→ Given entries:
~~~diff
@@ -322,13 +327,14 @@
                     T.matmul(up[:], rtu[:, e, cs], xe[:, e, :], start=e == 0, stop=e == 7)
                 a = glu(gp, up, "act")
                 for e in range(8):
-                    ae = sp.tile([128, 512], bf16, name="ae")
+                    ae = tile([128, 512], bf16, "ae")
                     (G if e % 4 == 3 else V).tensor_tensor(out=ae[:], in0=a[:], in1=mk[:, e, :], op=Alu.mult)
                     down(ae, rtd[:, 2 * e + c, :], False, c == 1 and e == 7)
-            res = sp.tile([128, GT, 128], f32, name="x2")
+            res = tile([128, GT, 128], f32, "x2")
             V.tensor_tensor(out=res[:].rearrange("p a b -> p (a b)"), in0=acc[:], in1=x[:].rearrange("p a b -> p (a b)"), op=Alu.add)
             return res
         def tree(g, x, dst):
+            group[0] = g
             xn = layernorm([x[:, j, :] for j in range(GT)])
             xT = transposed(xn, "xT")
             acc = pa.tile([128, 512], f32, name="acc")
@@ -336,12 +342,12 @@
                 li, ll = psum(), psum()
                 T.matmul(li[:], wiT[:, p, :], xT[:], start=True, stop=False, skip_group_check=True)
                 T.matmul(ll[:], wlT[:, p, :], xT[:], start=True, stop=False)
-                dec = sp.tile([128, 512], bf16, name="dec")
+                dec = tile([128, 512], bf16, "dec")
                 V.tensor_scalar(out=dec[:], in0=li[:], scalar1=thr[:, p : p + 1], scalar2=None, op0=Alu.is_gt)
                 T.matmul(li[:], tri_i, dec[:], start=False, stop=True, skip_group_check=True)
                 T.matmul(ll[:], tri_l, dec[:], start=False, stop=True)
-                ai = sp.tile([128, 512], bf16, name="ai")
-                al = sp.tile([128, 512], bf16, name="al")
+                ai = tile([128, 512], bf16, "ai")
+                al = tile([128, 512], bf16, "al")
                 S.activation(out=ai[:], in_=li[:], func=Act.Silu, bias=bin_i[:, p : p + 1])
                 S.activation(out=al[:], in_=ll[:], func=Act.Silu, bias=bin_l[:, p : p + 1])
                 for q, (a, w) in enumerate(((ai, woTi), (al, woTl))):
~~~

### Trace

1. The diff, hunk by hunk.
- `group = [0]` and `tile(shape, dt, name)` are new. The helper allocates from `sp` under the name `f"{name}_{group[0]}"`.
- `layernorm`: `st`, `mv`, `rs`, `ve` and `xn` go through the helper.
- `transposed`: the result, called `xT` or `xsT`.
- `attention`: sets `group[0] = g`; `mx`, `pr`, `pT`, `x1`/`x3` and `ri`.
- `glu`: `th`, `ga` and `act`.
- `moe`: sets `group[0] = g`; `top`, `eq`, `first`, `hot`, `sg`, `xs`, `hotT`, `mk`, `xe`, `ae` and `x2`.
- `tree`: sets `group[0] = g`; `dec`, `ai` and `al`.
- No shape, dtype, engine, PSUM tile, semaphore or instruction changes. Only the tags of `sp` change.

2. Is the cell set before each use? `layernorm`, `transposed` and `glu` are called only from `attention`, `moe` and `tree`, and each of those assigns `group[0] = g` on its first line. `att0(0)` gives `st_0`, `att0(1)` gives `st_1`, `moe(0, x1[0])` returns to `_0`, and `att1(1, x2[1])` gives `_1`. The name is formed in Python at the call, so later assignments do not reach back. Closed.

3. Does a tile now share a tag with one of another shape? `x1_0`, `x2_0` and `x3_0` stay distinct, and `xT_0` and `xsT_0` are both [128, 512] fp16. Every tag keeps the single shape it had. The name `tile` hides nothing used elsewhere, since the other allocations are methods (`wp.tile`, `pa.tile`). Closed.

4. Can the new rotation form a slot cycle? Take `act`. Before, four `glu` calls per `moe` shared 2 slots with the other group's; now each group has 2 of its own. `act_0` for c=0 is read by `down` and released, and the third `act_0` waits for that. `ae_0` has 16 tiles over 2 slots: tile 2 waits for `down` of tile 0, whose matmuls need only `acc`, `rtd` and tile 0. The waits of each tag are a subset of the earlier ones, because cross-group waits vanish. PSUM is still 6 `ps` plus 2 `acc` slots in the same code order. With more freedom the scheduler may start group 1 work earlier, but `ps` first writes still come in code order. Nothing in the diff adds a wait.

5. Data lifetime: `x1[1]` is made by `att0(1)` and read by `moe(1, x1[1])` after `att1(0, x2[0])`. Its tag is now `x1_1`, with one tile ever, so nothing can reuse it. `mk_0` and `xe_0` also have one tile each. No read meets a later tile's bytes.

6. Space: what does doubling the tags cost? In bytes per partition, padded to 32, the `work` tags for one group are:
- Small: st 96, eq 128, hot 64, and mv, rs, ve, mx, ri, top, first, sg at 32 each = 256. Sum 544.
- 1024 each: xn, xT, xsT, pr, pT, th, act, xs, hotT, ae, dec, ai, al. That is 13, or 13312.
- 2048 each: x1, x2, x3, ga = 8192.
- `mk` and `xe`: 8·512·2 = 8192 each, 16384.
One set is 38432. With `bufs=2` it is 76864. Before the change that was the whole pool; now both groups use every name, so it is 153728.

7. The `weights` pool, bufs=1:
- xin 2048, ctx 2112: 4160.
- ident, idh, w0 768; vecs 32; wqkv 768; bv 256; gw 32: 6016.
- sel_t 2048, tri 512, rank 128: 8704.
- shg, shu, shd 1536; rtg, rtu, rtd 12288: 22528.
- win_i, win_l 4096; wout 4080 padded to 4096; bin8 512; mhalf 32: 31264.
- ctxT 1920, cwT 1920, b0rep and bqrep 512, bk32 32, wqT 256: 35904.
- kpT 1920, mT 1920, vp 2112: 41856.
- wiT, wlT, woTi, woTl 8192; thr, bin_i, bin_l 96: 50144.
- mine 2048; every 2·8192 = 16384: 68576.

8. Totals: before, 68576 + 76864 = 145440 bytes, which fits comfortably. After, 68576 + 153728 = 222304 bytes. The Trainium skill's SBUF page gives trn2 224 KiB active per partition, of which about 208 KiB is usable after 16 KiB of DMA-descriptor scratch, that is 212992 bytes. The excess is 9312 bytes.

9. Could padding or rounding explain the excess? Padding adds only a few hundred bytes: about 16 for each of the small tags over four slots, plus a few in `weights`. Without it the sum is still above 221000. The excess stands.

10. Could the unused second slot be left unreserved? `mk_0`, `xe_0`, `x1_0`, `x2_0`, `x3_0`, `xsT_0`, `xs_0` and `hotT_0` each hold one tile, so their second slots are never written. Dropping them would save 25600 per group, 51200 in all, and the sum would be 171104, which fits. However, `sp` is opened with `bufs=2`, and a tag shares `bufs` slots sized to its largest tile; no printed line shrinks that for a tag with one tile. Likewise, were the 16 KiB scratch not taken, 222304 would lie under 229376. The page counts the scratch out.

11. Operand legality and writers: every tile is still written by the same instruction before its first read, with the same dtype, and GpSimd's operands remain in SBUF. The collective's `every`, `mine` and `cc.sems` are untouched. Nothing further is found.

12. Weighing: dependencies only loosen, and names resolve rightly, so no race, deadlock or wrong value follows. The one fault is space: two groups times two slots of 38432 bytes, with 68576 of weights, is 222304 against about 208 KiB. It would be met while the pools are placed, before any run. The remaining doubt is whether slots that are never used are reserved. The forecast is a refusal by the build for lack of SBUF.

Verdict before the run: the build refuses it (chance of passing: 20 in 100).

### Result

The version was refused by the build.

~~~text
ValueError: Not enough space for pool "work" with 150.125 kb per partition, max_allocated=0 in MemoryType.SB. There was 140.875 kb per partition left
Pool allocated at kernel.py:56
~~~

→ Task brief: For the material above, produce a word-for-word copy.

→ Task output:
~~~diff
@@ -322,13 +327,14 @@
                     T.matmul(up[:], rtu[:, e, cs], xe[:, e, :], start=e == 0, stop=e == 7)
                 a = glu(gp, up, "act")
                 for e in range(8):
-                    ae = sp.tile([128, 512], bf16, name="ae")
+                    ae = tile([128, 512], bf16, "ae")
                     (G if e % 4 == 3 else V).tensor_tensor(out=ae[:], in0=a[:], in1=mk[:, e, :], op=Alu.mult)
                     down(ae, rtd[:, 2 * e + c, :], False, c == 1 and e == 7)
-            res = sp.tile([128, GT, 128], f32, name="x2")
+            res = tile([128, GT, 128], f32, "x2")
             V.tensor_tensor(out=res[:].rearrange("p a b -> p (a b)"), in0=acc[:], in1=x[:].rearrange("p a b -> p (a b)"), op=Alu.add)
             return res
         def tree(g, x, dst):
+            group[0] = g
             xn = layernorm([x[:, j, :] for j in range(GT)])
             xT = transposed(xn, "xT")
             acc = pa.tile([128, 512], f32, name="acc")
@@ -336,12 +342,12 @@
                 li, ll = psum(), psum()
                 T.matmul(li[:], wiT[:, p, :], xT[:], start=True, stop=False, skip_group_check=True)
                 T.matmul(ll[:], wlT[:, p, :], xT[:], start=True, stop=False)
-                dec = sp.tile([128, 512], bf16, name="dec")
+                dec = tile([128, 512], bf16, "dec")
                 V.tensor_scalar(out=dec[:], in0=li[:], scalar1=thr[:, p : p + 1], scalar2=None, op0=Alu.is_gt)
                 T.matmul(li[:], tri_i, dec[:], start=False, stop=True, skip_group_check=True)
                 T.matmul(ll[:], tri_l, dec[:], start=False, stop=True)
-                ai = sp.tile([128, 512], bf16, name="ai")
-                al = sp.tile([128, 512], bf16, name="al")
+                ai = tile([128, 512], bf16, "ai")
+                al = tile([128, 512], bf16, "al")
                 S.activation(out=ai[:], in_=li[:], func=Act.Silu, bias=bin_i[:, p : p + 1])
                 S.activation(out=al[:], in_=ll[:], func=Act.Silu, bias=bin_l[:, p : p + 1])
                 for q, (a, w) in enumerate(((ai, woTi), (al, woTl))):
~~~

### Trace

1. The diff, hunk by hunk.
- `group = [0]` and `tile(shape, dt, name)` are new. The helper allocates from `sp` under the name `f"{name}_{group[0]}"`.
- `layernorm`: `st`, `mv`, `rs`, `ve` and `xn` go through the helper.
- `transposed`: the result, called `xT` or `xsT`.
- `attention`: sets `group[0] = g`; `mx`, `pr`, `pT`, `x1`/`x3` and `ri`.
- `glu`: `th`, `ga` and `act`.
- `moe`: sets `group[0] = g`; `top`, `eq`, `first`, `hot`, `sg`, `xs`, `hotT`, `mk`, `xe`, `ae` and `x2`.
- `tree`: sets `group[0] = g`; `dec`, `ai` and `al`.
- No shape, dtype, engine, PSUM tile, semaphore or instruction changes. Only the tags of `sp` change.

2. Is the cell set before each use? `layernorm`, `transposed` and `glu` are called only from `attention`, `moe` and `tree`, and each of those assigns `group[0] = g` on its first line. `att0(0)` gives `st_0`, `att0(1)` gives `st_1`, `moe(0, x1[0])` returns to `_0`, and `att1(1, x2[1])` gives `_1`. The name is formed in Python at the call, so later assignments do not reach back. Closed.

3. Does a tile now share a tag with one of another shape? `x1_0`, `x2_0` and `x3_0` stay distinct, and `xT_0` and `xsT_0` are both [128, 512] fp16. Every tag keeps the single shape it had. The name `tile` hides nothing used elsewhere, since the other allocations are methods (`wp.tile`, `pa.tile`). Closed.

4. Can the new rotation form a slot cycle? Take `act`. Before, four `glu` calls per `moe` shared 2 slots with the other group's; now each group has 2 of its own. `act_0` for c=0 is read by `down` and released, and the third `act_0` waits for that. `ae_0` has 16 tiles over 2 slots: tile 2 waits for `down` of tile 0, whose matmuls need only `acc`, `rtd` and tile 0. The waits of each tag are a subset of the earlier ones, because cross-group waits vanish. PSUM is still 6 `ps` plus 2 `acc` slots in the same code order. With more freedom the scheduler may start group 1 work earlier, but `ps` first writes still come in code order. Nothing in the diff adds a wait.

5. Data lifetime: `x1[1]` is made by `att0(1)` and read by `moe(1, x1[1])` after `att1(0, x2[0])`. Its tag is now `x1_1`, with one tile ever, so nothing can reuse it. `mk_0` and `xe_0` also have one tile each. No read meets a later tile's bytes.

6. Space: what does doubling the tags cost? In bytes per partition, padded to 32, the `work` tags for one group are:
- Small: st 96, eq 128, hot 64, and mv, rs, ve, mx, ri, top, first, sg at 32 each = 256. Sum 544.
- 1024 each: xn, xT, xsT, pr, pT, th, act, xs, hotT, ae, dec, ai, al. That is 13, or 13312.
- 2048 each: x1, x2, x3, ga = 8192.
- `mk` and `xe`: 8·512·2 = 8192 each, 16384.
One set is 38432. With `bufs=2` it is 76864. Before the change that was the whole pool; now both groups use every name, so it is 153728.

7. The `weights` pool, bufs=1:
- xin 2048, ctx 2112: 4160.
- ident, idh, w0 768; vecs 32; wqkv 768; bv 256; gw 32: 6016.
- sel_t 2048, tri 512, rank 128: 8704.
- shg, shu, shd 1536; rtg, rtu, rtd 12288: 22528.
- win_i, win_l 4096; wout 4080 padded to 4096; bin8 512; mhalf 32: 31264.
- ctxT 1920, cwT 1920, b0rep and bqrep 512, bk32 32, wqT 256: 35904.
- kpT 1920, mT 1920, vp 2112: 41856.
- wiT, wlT, woTi, woTl 8192; thr, bin_i, bin_l 96: 50144.
- mine 2048; every 2·8192 = 16384: 68576.

8. Totals: before, 68576 + 76864 = 145440 bytes, which fits comfortably. After, 68576 + 153728 = 222304 bytes. The Trainium skill's SBUF page gives trn2 224 KiB active per partition, of which about 208 KiB is usable after 16 KiB of DMA-descriptor scratch, that is 212992 bytes. The excess is 9312 bytes.

9. Could padding or rounding explain the excess? Padding adds only a few hundred bytes: about 16 for each of the small tags over four slots, plus a few in `weights`. Without it the sum is still above 221000. The excess stands.

10. Could the unused second slot be left unreserved? `mk_0`, `xe_0`, `x1_0`, `x2_0`, `x3_0`, `xsT_0`, `xs_0` and `hotT_0` each hold one tile, so their second slots are never written. Dropping them would save 25600 per group, 51200 in all, and the sum would be 171104, which fits. However, `sp` is opened with `bufs=2`, and a tag shares `bufs` slots sized to its largest tile; no printed line shrinks that for a tag with one tile. Likewise, were the 16 KiB scratch not taken, 222304 would lie under 229376. The page counts the scratch out.

11. Operand legality and writers: every tile is still written by the same instruction before its first read, with the same dtype, and GpSimd's operands remain in SBUF. The collective's `every`, `mine` and `cc.sems` are untouched. Nothing further is found.

12. Weighing: dependencies only loosen, and names resolve rightly, so no race, deadlock or wrong value follows. The one fault is space: two groups times two slots of 38432 bytes, with 68576 of weights, is 222304 against about 208 KiB. It would be met while the pools are placed, before any run. The remaining doubt is whether slots that are never used are reserved. The forecast is a refusal by the build for lack of SBUF.

Verdict before the run: the build refuses it (chance of passing: 20 in 100).

### Result

The version was refused by the build.

~~~text
ValueError: Not enough space for pool "work" with 150.125 kb per partition, max_allocated=0 in MemoryType.SB. There was 140.875 kb per partition left
Pool allocated at kernel.py:56
~~~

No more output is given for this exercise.